A doctorate in a biological science is the minimum education required for prospective medical scientists because the work of medical scientists is almost entirely research oriented. This degree qualifies one to do research on basic life processes or on particular medical problems or diseases and to analyze and interpret the results of experiments on patients. Medical scientists who administer drug or gene therapy to human patients, or who otherwise interact medically with patients (such as drawing blood, excising tissue, or performing other invasive procedures), must have a medical degree. It is particularly helpful for medical scientists to earn both doctoral and medical degrees.
In addition to a formal education, medical scientists are usually expected to spend several years in postdoctoral positions before they are offered permanent jobs. Postdoctoral work provides valuable laboratory experience, including a background in specific processes and techniques (such as gene splicing) that is transferable to other research projects later on. In some institutions, the postdoctoral position can lead to a permanent position.

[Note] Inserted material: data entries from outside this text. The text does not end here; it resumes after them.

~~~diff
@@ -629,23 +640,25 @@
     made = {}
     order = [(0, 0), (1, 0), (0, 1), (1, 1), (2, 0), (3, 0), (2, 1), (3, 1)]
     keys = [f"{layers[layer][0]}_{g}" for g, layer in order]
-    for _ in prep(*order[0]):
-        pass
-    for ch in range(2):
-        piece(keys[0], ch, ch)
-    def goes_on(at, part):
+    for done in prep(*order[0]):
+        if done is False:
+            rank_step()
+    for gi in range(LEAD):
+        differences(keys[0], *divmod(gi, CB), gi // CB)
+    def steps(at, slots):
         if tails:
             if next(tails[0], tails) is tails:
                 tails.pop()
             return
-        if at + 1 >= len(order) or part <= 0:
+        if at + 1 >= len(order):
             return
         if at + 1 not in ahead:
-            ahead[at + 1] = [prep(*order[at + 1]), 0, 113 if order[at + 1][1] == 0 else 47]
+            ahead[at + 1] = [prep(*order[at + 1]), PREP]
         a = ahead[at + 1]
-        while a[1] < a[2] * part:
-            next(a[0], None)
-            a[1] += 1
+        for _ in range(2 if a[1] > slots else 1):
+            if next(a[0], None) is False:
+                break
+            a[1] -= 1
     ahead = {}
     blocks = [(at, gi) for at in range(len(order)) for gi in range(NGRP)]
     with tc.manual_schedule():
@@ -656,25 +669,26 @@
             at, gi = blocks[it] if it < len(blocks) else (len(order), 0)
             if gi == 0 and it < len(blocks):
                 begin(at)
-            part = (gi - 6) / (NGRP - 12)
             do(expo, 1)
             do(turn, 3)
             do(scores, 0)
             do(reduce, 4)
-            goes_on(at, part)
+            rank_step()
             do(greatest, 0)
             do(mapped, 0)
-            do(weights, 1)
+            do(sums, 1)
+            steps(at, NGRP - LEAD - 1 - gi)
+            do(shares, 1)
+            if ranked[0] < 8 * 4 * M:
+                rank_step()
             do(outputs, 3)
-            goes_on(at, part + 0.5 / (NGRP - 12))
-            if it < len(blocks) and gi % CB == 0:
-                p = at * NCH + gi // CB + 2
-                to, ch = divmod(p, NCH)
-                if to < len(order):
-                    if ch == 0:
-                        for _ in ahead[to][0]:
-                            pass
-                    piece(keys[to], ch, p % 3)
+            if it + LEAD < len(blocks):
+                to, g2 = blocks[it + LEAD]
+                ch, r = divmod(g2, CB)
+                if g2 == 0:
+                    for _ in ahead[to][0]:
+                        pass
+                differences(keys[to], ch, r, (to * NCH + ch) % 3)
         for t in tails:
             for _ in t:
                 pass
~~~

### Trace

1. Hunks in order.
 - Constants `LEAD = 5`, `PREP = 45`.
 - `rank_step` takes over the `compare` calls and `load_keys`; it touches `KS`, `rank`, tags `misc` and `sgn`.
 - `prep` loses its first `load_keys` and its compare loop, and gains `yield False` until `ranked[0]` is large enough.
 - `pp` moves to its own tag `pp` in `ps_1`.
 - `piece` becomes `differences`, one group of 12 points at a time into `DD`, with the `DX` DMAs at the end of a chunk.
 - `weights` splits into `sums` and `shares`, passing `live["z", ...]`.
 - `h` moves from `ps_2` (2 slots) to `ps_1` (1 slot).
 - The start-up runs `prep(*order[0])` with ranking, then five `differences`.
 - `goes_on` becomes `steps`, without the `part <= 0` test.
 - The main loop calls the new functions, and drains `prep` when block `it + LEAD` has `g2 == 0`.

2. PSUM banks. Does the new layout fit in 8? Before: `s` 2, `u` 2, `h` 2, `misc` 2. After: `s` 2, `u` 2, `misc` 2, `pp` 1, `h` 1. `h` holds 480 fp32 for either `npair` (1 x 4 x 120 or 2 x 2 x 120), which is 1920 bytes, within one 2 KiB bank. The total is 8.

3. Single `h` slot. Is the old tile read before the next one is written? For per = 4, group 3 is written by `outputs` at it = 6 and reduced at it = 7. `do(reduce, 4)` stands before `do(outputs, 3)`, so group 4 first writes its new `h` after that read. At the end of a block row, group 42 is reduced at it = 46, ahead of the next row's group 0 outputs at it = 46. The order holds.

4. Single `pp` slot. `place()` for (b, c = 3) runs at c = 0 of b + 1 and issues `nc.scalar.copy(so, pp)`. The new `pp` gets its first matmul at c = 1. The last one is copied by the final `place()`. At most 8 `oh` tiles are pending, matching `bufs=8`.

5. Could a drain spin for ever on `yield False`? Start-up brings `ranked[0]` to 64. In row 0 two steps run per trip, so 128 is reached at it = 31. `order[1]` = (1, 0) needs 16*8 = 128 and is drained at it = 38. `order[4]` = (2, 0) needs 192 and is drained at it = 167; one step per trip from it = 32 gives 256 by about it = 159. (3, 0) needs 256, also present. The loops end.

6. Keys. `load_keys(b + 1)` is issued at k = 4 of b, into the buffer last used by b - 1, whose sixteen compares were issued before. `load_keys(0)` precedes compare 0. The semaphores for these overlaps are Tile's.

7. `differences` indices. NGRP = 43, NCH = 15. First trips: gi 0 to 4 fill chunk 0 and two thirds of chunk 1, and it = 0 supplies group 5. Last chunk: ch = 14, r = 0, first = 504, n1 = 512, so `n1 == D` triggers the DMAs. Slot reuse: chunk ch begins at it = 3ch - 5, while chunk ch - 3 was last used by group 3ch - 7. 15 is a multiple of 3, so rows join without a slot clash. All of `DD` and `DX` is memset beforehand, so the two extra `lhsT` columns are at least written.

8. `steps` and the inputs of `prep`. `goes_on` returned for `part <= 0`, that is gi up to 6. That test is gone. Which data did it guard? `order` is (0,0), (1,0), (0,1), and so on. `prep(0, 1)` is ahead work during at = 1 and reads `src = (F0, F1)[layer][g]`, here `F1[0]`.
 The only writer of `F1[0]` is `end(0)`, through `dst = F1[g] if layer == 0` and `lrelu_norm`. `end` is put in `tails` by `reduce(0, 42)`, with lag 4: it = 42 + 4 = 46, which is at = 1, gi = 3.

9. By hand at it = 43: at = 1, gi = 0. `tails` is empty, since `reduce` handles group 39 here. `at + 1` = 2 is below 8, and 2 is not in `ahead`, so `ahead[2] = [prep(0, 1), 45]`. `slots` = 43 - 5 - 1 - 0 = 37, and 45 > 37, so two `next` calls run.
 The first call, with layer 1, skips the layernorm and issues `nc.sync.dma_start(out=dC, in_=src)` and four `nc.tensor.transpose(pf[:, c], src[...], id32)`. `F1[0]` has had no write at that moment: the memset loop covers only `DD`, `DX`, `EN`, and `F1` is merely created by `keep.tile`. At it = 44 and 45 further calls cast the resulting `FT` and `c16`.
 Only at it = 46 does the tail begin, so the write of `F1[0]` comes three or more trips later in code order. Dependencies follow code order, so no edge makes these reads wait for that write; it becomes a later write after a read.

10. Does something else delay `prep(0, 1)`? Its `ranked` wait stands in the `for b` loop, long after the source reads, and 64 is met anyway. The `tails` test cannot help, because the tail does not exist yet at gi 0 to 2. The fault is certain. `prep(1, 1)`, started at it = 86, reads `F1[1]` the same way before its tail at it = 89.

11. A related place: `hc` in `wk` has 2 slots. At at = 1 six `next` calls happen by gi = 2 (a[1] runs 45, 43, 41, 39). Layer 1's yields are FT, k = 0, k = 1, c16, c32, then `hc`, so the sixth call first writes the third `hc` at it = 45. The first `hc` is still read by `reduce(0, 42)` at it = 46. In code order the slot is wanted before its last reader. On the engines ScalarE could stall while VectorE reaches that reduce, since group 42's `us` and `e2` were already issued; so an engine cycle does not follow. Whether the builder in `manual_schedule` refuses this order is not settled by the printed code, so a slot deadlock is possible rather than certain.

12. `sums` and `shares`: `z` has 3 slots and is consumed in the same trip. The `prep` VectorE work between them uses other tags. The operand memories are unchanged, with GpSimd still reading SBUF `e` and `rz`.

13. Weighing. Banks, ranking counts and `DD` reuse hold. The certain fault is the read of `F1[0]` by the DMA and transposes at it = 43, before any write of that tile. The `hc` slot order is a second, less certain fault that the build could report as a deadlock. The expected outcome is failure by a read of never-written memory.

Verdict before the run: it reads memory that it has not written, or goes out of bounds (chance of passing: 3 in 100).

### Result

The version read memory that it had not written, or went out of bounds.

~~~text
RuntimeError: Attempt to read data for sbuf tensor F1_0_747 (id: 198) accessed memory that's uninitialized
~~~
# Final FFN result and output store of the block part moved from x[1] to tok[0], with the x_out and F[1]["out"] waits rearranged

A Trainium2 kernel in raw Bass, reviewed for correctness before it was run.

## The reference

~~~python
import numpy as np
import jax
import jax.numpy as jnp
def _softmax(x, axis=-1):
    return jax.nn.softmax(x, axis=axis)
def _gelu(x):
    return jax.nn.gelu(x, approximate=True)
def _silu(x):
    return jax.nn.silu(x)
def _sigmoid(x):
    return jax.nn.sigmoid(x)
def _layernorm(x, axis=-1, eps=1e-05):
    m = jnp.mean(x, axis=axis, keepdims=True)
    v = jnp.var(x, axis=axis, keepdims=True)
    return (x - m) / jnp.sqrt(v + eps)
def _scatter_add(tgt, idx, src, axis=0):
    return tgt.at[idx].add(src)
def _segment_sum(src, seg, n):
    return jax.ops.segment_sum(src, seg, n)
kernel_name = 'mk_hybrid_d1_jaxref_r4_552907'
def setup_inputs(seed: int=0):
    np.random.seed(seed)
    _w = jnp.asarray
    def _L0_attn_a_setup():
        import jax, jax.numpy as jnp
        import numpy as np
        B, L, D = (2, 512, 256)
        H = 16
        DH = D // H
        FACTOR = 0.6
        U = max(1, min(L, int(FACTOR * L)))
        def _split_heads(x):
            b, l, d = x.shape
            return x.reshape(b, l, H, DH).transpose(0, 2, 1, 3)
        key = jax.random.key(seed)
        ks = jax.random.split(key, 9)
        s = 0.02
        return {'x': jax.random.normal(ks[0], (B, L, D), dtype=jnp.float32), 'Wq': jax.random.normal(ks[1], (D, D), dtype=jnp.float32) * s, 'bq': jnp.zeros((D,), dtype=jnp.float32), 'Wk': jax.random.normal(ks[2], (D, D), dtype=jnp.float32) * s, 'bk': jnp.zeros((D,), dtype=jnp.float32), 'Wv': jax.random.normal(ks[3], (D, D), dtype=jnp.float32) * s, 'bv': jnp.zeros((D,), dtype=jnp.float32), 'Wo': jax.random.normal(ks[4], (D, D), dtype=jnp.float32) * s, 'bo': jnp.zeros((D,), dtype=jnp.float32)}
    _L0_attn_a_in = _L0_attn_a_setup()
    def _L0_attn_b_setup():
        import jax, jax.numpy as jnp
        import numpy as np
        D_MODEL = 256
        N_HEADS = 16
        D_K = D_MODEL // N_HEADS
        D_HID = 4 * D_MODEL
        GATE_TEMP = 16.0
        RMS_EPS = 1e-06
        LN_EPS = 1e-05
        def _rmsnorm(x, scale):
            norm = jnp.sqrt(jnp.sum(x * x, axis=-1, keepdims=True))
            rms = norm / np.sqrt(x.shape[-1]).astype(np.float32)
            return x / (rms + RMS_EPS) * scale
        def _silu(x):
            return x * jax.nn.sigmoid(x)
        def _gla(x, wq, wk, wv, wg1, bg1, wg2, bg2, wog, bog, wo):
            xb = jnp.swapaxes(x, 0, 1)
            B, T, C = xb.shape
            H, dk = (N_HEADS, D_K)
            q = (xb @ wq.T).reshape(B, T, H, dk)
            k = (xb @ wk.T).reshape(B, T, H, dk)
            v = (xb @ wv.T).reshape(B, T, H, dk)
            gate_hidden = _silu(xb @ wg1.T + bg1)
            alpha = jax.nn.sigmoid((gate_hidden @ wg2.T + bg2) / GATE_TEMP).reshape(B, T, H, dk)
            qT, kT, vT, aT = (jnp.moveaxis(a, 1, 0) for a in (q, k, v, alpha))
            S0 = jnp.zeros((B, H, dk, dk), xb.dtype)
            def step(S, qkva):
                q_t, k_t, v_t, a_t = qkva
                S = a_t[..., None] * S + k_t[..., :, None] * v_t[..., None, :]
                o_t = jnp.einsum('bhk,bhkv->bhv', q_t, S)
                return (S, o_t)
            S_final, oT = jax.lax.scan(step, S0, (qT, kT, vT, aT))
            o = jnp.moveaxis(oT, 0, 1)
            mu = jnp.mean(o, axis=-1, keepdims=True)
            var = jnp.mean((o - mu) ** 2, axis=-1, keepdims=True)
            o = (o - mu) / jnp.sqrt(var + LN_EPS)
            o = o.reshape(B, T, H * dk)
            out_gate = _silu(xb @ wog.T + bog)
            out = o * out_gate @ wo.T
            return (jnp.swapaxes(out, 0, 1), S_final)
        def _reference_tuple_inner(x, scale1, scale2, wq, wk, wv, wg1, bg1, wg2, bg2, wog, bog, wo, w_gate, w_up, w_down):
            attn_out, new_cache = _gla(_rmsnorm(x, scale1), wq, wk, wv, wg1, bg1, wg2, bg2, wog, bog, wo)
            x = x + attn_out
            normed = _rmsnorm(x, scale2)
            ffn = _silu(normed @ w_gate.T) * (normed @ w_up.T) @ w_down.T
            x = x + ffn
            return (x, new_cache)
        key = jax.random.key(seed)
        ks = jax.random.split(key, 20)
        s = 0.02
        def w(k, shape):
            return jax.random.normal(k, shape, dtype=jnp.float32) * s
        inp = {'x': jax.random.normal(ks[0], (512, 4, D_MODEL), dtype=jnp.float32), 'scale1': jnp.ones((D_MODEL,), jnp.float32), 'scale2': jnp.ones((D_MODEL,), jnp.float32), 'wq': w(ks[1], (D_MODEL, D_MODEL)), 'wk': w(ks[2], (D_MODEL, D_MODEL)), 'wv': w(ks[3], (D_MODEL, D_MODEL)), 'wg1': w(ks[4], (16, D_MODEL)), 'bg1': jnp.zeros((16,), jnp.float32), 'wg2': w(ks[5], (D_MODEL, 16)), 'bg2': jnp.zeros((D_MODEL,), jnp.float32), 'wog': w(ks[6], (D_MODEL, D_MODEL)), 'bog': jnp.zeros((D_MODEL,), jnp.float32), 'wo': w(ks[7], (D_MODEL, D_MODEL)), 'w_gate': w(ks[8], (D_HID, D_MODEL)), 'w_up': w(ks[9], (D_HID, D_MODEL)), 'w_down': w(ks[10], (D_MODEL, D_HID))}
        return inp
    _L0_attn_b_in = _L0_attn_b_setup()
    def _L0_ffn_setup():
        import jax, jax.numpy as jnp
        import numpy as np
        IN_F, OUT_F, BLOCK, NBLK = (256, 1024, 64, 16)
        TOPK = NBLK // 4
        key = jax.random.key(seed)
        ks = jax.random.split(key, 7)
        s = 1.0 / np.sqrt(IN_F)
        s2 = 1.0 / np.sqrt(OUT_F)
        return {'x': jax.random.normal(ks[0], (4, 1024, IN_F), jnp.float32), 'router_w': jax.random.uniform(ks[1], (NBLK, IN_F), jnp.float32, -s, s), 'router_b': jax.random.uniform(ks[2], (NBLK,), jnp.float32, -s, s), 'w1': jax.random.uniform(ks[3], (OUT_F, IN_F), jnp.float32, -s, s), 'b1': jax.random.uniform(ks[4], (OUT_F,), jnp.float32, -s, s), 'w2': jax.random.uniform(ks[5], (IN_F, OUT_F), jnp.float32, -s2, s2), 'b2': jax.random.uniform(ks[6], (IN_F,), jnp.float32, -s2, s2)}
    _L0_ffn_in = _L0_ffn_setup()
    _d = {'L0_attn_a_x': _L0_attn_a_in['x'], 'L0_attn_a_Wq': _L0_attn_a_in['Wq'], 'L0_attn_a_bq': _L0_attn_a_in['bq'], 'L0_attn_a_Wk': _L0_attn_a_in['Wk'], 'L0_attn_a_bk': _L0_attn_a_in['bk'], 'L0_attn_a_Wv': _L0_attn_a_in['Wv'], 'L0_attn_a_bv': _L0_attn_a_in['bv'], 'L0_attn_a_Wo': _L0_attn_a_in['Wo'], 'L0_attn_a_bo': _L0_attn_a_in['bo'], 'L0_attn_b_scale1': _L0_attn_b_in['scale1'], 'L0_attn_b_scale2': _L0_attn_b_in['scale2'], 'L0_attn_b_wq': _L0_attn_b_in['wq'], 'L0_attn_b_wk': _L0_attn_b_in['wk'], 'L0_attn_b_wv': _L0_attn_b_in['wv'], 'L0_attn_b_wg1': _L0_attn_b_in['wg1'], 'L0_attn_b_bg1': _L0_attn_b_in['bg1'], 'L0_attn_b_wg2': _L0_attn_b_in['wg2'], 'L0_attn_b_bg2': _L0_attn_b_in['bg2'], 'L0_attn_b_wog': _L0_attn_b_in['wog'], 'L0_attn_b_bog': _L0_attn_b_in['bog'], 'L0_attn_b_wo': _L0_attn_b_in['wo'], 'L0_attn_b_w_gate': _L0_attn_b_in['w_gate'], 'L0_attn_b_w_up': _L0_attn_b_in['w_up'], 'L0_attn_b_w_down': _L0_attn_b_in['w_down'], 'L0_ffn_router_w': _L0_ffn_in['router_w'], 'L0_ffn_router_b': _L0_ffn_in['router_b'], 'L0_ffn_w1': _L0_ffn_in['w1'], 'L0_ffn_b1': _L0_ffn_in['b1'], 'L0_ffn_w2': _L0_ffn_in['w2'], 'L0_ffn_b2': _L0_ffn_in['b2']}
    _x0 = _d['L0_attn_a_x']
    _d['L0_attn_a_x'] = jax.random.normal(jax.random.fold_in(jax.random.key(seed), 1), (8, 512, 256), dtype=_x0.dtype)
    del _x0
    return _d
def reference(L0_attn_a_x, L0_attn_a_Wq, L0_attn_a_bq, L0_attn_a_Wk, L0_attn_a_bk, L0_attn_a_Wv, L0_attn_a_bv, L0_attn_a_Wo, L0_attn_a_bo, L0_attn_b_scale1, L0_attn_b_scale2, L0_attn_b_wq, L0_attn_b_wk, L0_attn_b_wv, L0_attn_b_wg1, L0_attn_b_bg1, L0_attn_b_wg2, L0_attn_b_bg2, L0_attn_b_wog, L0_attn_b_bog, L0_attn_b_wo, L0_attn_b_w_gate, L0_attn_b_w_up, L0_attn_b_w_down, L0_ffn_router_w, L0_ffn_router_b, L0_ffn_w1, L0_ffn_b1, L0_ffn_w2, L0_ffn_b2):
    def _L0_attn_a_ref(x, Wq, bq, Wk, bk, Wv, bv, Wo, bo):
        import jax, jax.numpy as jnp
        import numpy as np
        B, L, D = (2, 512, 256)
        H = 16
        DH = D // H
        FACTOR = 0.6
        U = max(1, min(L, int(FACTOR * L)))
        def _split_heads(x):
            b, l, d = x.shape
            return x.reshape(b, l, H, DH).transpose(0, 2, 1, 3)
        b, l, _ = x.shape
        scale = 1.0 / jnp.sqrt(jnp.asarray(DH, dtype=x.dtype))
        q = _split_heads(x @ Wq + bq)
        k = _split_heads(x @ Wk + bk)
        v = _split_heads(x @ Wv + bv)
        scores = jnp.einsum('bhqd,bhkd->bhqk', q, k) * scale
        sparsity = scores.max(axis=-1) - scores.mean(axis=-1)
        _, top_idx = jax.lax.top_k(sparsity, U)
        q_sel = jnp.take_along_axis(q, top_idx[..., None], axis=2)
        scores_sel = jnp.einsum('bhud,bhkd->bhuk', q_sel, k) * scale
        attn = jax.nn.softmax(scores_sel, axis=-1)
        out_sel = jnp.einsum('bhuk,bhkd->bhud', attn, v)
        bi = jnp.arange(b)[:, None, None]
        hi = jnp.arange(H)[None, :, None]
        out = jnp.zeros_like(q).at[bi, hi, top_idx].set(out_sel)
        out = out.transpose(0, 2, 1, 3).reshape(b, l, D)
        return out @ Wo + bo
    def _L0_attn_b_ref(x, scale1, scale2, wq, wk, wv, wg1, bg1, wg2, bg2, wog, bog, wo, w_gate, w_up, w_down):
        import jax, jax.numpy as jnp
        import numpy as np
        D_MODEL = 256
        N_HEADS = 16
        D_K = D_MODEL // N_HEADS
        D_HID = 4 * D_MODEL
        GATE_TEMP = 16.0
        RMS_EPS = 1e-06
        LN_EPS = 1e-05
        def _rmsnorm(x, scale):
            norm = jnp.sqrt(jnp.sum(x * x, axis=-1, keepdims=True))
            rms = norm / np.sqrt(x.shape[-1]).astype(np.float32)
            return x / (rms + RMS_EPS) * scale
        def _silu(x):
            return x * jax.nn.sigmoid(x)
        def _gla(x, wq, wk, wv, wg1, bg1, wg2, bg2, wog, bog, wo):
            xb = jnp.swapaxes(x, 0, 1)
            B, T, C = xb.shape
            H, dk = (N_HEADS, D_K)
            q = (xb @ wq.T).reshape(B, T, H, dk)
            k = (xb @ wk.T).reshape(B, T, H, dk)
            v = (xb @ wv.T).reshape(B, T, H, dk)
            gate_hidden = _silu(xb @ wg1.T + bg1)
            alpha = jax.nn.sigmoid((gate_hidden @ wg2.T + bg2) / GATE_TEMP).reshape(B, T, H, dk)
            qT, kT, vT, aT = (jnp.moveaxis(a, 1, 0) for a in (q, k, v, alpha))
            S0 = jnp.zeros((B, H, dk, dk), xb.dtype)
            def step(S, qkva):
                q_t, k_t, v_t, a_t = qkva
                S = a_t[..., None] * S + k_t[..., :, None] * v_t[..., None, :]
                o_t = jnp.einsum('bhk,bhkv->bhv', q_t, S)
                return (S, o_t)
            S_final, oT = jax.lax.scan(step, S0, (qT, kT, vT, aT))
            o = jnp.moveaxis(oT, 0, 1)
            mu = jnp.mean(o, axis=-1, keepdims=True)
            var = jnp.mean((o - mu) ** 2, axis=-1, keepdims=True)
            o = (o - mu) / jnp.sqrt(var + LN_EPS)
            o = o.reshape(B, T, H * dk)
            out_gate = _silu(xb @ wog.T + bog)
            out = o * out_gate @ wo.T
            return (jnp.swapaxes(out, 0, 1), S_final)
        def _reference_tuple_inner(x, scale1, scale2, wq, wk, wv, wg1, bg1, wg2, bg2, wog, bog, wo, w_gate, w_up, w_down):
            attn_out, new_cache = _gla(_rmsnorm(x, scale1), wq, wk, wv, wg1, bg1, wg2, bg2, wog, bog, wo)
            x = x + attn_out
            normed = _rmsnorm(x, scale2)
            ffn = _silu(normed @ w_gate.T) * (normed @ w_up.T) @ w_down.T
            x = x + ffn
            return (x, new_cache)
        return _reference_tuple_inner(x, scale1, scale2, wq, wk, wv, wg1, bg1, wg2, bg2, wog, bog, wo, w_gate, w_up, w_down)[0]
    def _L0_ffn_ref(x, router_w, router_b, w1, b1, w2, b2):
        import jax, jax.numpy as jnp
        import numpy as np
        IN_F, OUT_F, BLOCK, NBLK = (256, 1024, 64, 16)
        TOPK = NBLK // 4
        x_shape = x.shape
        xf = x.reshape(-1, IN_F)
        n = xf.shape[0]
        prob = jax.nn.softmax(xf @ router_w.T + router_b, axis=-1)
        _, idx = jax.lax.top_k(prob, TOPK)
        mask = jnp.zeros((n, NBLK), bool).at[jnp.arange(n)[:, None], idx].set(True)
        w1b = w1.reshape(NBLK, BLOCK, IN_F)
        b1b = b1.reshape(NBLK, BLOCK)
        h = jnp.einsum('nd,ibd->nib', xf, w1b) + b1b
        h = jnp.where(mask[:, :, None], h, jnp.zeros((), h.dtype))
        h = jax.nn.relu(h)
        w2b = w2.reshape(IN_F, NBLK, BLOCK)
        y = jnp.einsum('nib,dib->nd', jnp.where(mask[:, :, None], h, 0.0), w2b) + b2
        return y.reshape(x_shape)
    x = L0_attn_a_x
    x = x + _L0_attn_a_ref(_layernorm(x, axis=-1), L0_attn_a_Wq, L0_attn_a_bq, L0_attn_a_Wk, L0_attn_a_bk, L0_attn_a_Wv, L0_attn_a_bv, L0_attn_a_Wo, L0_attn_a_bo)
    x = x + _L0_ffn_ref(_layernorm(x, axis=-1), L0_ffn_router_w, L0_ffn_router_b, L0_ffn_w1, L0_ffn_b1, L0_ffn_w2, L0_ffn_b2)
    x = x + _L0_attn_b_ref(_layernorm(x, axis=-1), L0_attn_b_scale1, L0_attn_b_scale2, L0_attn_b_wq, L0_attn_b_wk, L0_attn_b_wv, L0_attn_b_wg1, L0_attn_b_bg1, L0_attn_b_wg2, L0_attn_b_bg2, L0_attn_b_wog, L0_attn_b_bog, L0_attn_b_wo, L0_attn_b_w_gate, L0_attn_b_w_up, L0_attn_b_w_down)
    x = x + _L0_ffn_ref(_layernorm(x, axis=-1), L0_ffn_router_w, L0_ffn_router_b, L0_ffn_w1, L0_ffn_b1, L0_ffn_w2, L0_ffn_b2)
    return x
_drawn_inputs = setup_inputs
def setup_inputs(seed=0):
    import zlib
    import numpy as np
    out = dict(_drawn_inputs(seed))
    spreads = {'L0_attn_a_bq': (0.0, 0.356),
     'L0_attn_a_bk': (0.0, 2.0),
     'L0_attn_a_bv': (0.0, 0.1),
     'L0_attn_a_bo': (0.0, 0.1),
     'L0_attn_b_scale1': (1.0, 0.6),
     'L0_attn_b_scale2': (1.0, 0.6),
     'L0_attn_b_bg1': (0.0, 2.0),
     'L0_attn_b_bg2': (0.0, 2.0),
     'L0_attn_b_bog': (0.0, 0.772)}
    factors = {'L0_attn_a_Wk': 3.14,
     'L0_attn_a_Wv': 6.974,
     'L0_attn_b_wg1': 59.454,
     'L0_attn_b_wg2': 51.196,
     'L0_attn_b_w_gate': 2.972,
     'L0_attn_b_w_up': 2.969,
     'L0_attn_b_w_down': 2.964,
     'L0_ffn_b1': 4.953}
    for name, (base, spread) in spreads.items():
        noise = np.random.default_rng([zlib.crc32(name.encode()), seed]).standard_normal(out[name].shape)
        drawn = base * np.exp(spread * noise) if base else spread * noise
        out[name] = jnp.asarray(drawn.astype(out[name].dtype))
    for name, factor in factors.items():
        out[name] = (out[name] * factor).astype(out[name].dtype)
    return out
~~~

Despite prospects of faster-than-average job growth from now through 2006, biological and medical scientists can expect to face considerable competition for coveted basic research positions. More biological scientists will be needed to determine the environmental impact of industry and government actions and to prevent or correct environmental problems. Expected expansion in research related to health issues -- such as AIDS, cancer, Diabetes, and Alzheimer's disease -- should also result in growth.